Ai servizi sociali viene, quindi, affidato il compito di controllare il minore, di aiutarlo nel superamento di ostacoli e difficoltà e di riferire periodicamente, per iscritto o oralmente, al tribunale l’andamento del ragazzo. Le misure amministrative di rieducazione, ex art. 29 R.D.L. n. 1404 del 1934[8], non hanno una durata minima, ma possono durare massimo fino ai 18 anni.
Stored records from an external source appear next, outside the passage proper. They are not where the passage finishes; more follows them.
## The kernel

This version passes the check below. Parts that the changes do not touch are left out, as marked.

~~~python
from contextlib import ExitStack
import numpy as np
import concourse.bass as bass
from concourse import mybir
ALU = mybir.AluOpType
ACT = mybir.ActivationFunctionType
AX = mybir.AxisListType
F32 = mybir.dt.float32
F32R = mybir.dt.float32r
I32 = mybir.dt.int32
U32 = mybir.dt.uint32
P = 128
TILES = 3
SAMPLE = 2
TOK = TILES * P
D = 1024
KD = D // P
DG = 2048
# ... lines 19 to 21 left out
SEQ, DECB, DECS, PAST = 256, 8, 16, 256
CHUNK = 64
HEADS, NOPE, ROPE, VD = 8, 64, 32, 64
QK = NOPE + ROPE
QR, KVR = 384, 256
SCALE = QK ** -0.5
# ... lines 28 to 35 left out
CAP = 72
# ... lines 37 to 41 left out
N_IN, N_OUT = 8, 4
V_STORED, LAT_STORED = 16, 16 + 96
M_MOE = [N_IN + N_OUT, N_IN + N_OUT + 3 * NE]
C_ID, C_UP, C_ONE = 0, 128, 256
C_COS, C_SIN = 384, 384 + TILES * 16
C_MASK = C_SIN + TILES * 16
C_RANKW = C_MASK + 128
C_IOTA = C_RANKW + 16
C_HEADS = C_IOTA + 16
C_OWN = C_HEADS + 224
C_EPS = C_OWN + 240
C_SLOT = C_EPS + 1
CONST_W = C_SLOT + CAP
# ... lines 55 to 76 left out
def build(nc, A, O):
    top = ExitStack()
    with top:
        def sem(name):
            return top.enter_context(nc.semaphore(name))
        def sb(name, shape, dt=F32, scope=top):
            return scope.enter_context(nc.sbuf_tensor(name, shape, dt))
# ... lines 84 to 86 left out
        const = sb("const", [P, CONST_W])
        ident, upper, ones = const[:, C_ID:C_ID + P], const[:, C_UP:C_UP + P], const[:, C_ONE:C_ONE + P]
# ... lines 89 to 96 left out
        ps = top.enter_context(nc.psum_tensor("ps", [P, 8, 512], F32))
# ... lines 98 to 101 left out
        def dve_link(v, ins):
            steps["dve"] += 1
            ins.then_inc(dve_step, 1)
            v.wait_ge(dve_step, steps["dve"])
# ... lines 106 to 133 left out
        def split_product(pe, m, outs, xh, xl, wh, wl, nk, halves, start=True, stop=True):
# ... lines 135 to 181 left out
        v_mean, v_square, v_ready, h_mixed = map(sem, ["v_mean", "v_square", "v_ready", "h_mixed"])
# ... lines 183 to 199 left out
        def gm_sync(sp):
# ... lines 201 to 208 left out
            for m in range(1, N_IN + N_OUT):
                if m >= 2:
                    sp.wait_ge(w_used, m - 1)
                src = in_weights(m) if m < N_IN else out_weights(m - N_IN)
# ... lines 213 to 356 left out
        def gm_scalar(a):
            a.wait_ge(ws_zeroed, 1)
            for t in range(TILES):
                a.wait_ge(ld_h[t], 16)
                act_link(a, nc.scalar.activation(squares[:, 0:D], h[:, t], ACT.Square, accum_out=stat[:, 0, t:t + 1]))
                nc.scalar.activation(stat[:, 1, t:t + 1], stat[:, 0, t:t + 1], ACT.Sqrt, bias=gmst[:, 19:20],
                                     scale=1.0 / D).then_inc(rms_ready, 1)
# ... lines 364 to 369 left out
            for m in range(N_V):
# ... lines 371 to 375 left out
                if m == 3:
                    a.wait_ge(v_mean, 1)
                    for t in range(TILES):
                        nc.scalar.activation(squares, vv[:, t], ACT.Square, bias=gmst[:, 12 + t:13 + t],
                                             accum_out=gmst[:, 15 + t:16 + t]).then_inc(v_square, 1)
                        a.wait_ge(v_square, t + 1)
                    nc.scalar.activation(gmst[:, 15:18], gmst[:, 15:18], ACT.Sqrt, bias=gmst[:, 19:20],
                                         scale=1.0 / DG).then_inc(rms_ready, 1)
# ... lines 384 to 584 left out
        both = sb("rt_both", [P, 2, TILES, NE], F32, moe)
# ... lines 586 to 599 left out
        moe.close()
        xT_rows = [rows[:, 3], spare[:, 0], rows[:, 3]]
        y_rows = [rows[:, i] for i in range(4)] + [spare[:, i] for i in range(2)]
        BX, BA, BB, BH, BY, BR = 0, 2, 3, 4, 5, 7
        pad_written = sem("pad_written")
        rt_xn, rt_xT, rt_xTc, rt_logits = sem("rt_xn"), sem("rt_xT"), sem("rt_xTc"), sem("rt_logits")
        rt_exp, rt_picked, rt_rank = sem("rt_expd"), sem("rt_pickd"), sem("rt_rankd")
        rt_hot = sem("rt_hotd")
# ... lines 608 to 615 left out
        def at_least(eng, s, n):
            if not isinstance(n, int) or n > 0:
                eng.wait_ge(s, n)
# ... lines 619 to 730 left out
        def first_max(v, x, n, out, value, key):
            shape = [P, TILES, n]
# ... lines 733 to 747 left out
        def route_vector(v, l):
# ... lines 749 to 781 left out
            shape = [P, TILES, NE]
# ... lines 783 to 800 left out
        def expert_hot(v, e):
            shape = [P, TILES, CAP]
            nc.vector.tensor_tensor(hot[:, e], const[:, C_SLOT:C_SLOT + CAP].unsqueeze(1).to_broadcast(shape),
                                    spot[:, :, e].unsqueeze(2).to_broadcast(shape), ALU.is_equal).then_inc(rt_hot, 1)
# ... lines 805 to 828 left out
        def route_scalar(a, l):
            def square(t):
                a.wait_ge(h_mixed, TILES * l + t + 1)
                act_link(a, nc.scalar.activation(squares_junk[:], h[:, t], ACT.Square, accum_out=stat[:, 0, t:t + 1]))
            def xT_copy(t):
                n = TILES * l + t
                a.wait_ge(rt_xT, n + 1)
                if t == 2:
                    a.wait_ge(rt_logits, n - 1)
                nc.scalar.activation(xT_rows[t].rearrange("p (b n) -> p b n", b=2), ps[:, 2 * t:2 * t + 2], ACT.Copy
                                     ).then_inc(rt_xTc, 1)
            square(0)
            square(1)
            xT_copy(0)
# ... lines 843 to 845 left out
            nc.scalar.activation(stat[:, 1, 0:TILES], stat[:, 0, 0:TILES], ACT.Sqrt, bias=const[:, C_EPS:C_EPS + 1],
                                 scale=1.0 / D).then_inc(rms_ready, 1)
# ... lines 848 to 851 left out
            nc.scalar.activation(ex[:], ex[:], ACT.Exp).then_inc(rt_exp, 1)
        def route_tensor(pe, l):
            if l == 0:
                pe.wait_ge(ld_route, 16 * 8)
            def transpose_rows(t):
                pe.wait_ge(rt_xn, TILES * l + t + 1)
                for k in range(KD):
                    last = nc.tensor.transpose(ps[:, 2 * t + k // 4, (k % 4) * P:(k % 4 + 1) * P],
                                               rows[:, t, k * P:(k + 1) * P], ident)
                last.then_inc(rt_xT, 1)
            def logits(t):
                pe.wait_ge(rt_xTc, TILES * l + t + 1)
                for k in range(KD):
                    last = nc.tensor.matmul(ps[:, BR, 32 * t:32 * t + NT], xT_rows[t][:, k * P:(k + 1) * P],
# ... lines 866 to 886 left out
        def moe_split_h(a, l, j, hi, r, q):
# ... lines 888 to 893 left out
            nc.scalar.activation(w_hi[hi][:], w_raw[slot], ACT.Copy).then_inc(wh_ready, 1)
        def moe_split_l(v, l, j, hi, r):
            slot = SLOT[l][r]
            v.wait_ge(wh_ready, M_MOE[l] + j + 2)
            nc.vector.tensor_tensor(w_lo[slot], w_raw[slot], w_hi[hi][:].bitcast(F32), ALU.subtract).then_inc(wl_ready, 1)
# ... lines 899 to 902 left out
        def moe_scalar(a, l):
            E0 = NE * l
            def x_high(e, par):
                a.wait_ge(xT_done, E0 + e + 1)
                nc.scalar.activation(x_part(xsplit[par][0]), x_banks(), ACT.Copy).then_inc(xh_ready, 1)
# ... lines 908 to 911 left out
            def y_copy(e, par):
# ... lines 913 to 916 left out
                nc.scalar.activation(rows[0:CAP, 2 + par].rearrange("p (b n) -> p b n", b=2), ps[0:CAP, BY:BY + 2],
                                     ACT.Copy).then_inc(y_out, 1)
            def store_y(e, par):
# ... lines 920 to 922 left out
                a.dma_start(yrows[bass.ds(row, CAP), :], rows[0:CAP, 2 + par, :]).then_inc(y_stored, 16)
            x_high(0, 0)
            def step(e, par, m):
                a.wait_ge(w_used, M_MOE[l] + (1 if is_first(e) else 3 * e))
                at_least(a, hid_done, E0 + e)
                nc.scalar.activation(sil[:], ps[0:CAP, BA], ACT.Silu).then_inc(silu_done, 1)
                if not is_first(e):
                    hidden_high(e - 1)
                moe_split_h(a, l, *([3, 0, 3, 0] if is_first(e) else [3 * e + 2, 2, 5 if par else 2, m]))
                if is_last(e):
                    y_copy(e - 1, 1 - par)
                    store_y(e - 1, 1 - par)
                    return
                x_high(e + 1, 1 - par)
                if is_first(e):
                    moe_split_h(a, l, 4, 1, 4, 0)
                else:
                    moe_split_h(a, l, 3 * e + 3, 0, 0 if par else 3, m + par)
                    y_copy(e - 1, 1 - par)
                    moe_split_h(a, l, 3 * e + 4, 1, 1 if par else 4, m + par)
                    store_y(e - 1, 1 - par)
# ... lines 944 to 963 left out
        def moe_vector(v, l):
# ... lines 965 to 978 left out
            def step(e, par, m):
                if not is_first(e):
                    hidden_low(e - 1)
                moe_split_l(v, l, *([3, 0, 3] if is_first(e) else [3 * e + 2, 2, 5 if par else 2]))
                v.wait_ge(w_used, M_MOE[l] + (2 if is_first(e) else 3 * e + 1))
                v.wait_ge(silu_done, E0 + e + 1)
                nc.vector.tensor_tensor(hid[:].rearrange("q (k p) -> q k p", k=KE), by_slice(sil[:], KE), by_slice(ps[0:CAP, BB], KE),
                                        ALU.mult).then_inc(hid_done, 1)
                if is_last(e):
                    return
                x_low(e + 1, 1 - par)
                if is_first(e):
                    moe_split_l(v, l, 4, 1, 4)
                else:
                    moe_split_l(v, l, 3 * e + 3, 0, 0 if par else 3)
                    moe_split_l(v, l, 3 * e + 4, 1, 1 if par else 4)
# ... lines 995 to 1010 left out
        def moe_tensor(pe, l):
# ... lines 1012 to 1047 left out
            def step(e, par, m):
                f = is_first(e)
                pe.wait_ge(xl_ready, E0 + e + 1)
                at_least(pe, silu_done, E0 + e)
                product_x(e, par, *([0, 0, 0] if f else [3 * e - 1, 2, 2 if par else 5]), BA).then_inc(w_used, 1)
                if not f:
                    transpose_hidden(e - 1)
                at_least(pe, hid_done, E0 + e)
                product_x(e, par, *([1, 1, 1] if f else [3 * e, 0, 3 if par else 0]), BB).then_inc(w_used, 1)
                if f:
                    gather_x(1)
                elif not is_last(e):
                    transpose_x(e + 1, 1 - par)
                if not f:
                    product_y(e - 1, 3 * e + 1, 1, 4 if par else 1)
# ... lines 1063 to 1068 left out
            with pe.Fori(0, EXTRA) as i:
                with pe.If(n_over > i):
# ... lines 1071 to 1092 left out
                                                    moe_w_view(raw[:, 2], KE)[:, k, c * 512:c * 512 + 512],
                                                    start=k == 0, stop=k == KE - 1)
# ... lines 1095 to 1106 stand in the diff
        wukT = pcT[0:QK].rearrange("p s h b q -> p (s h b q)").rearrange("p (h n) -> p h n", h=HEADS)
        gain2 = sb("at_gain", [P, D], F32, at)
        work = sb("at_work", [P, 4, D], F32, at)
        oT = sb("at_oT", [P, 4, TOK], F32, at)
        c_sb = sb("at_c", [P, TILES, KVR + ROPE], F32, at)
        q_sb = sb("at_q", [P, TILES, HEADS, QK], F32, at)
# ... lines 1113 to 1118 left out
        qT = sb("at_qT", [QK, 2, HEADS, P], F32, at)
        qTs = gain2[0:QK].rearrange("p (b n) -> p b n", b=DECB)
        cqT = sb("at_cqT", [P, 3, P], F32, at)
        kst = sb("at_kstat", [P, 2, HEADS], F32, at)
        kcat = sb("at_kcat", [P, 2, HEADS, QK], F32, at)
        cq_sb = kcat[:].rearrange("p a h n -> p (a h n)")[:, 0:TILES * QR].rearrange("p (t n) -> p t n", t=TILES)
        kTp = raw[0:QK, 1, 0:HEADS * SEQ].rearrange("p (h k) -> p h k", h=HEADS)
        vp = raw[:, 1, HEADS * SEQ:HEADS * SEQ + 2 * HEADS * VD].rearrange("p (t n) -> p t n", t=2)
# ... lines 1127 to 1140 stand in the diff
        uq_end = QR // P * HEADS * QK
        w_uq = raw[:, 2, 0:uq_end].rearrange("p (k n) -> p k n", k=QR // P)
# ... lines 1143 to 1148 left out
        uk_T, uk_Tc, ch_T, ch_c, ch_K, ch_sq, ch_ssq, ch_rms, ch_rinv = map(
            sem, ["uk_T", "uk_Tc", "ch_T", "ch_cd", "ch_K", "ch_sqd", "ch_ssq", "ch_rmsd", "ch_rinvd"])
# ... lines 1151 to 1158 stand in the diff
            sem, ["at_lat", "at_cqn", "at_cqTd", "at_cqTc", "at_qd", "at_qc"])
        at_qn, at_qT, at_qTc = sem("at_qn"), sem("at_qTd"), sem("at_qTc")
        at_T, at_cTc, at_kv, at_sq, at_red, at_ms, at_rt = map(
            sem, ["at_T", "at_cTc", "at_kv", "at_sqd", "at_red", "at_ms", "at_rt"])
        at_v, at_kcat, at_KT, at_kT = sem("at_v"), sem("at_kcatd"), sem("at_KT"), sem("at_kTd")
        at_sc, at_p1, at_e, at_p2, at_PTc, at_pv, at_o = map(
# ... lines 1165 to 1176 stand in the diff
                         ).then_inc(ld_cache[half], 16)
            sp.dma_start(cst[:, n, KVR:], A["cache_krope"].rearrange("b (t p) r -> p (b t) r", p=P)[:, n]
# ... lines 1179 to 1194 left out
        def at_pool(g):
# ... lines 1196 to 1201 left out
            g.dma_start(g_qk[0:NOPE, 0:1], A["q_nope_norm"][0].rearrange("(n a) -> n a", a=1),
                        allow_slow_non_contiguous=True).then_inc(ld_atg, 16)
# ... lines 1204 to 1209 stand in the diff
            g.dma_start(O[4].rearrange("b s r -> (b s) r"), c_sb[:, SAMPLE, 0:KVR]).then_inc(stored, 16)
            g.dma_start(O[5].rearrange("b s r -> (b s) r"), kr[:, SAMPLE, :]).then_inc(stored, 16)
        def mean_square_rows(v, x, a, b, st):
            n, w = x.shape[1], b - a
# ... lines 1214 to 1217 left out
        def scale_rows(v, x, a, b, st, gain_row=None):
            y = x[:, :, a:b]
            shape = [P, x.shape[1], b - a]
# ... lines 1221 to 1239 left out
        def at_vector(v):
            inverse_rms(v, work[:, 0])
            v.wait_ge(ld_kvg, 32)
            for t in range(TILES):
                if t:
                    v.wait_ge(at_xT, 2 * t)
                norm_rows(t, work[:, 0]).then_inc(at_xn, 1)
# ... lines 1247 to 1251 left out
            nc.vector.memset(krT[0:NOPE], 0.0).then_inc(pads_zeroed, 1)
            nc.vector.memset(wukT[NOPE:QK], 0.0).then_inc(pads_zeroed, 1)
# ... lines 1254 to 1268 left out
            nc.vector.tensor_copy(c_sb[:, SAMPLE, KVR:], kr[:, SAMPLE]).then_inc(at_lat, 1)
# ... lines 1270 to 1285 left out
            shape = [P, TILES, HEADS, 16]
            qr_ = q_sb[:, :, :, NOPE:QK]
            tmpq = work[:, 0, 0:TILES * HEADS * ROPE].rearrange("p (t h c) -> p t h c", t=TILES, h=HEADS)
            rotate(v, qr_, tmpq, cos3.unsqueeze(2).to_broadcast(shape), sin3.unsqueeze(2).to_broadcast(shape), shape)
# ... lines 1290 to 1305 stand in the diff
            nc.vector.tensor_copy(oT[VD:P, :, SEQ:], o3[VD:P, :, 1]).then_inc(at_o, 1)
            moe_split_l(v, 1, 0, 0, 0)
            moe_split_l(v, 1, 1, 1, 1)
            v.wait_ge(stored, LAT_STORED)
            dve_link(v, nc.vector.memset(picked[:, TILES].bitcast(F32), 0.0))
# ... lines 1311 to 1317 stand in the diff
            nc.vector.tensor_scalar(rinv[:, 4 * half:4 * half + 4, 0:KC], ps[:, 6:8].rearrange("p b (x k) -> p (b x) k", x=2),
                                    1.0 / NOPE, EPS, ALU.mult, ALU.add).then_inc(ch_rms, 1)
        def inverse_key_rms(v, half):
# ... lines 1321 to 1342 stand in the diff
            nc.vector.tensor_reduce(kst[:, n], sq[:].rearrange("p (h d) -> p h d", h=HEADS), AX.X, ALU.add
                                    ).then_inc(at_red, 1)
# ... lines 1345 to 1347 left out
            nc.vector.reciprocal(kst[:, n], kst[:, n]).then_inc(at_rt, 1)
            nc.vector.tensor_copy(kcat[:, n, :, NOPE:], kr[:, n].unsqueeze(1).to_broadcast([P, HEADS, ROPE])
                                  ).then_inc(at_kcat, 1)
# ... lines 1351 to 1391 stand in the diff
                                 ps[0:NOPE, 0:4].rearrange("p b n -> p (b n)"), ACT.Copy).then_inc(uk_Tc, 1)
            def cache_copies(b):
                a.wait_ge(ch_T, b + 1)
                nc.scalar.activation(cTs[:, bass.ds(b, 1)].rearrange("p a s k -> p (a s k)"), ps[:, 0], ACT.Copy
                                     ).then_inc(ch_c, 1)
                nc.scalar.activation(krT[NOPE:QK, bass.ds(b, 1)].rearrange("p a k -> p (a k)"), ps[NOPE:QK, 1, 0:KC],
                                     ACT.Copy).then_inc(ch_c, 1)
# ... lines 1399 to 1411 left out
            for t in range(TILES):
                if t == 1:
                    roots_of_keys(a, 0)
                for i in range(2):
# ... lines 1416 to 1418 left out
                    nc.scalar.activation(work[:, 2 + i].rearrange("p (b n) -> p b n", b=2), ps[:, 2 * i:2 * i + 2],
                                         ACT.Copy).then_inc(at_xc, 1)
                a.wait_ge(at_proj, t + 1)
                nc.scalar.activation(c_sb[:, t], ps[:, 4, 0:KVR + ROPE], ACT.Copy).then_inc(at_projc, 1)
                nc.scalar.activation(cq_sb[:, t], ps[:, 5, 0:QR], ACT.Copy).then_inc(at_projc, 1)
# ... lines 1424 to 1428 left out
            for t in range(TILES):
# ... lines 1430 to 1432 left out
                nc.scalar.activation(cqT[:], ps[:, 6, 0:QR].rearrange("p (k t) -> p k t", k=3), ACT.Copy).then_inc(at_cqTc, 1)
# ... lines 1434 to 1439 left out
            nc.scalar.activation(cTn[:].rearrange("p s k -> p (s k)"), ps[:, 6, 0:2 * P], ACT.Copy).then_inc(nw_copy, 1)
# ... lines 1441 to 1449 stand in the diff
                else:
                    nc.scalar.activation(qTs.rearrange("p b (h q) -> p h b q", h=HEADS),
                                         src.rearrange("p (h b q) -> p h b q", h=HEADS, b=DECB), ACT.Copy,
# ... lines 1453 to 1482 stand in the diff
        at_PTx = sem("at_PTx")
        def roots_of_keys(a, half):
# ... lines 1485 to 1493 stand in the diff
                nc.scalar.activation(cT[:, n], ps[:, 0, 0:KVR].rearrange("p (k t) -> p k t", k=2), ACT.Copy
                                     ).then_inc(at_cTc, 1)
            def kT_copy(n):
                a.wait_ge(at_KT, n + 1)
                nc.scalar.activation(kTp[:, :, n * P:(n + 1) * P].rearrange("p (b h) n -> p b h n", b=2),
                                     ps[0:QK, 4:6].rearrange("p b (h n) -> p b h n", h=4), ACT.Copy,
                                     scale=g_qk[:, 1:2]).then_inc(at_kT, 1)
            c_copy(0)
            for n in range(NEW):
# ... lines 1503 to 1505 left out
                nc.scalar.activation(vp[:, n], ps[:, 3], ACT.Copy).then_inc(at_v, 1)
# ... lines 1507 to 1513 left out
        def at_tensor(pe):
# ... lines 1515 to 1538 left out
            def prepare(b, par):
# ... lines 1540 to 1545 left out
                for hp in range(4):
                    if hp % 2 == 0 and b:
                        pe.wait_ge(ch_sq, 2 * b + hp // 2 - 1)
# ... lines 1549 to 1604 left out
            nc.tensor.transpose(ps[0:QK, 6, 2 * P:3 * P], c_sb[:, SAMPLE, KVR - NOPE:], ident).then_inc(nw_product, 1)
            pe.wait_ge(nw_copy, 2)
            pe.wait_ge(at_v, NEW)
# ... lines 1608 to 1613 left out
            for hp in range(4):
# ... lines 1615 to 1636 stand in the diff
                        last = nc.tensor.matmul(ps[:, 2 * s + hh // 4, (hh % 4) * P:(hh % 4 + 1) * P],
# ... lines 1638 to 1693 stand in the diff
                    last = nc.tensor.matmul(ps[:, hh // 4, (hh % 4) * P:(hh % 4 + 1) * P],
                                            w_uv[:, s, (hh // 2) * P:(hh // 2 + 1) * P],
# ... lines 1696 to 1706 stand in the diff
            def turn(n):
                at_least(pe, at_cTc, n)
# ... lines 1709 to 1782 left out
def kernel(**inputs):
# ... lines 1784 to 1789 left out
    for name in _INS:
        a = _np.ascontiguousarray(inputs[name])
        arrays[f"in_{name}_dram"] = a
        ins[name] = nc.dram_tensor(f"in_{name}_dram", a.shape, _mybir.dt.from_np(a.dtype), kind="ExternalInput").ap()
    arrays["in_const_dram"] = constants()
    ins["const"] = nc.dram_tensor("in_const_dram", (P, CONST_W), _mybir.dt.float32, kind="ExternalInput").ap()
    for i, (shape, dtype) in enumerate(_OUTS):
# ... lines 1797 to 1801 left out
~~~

Tuttavia, al minore viene data la possibilità di manifestare il proprio consenso alla prosecuzione di tale istituto fino ai 21 anni.

Informazioni

[1] Per il testo completo del Regio Decreto Legge n.1404 del 1934 si veda www.gazzettaufficiale.it

[2] https://www.personaedanno.it/articolo/le-misure-applicabili-ai-minori-irregolari-alessio-anceschi

[3] Sull’argomento e sui requisiti di irrilevanza del fatto ne ho parlato in questo articolo: http://www.dirittoconsenso.it/2020/03/11/irrilevanza-del-fatto/

[4] https://www.avvorsolagiordano.it/misure-amministrative-tribunale-per-i-minorenni-di-milano/

[5] Sull’argomento rimando a questo articolo: http://www.dirittoconsenso.it/2020/02/18/perdono-giudiziale-processo-penale-minorile/

[6] Ho parlato di messa alla prova in questo articolo: http://www.dirittoconsenso.it/2020/04/14/sospensione-processo-messa-alla-prova/

[7] http://www.fondazionepromozionesociale.it/PA_Indice/007/7_competenze_in_materia_di_rieducazione.htm

[8] Art.29 R.D.L. n.1404 del 1934: «Le prescrizioni stabilite a norma dell’art. 27 possono essere modificate in ogni tempo. È sempre in facoltà del tribunale trasformare qualsiasi misura disposta in altra, che appaia più idonea ai fini della rieducazione del minore e del suo progressivo reinserimento nella vita sociale. Per i minori assoggettati ad una delle misure di cui al n. 2 dell’art.  25 tale reinserimento può dal tribunale essere attuato altresì con licenza di esperimento. Il minore che ne beneficia rimane affidato al servizio sociale. Si applicano le disposizioni dell’art. 27. La cessazione delle misure disposte è ordinata in ogni tempo dal tribunale allorché il minore appaia interamente riadattato, o quando per le sue condizioni fisiche o psichiche nessuna misura rossa considerarsi idonea alla sua rieducazione. La cessazione è in ogni caso ordinata al compimento del ventunesimo anno di età o per servizio militare di leva».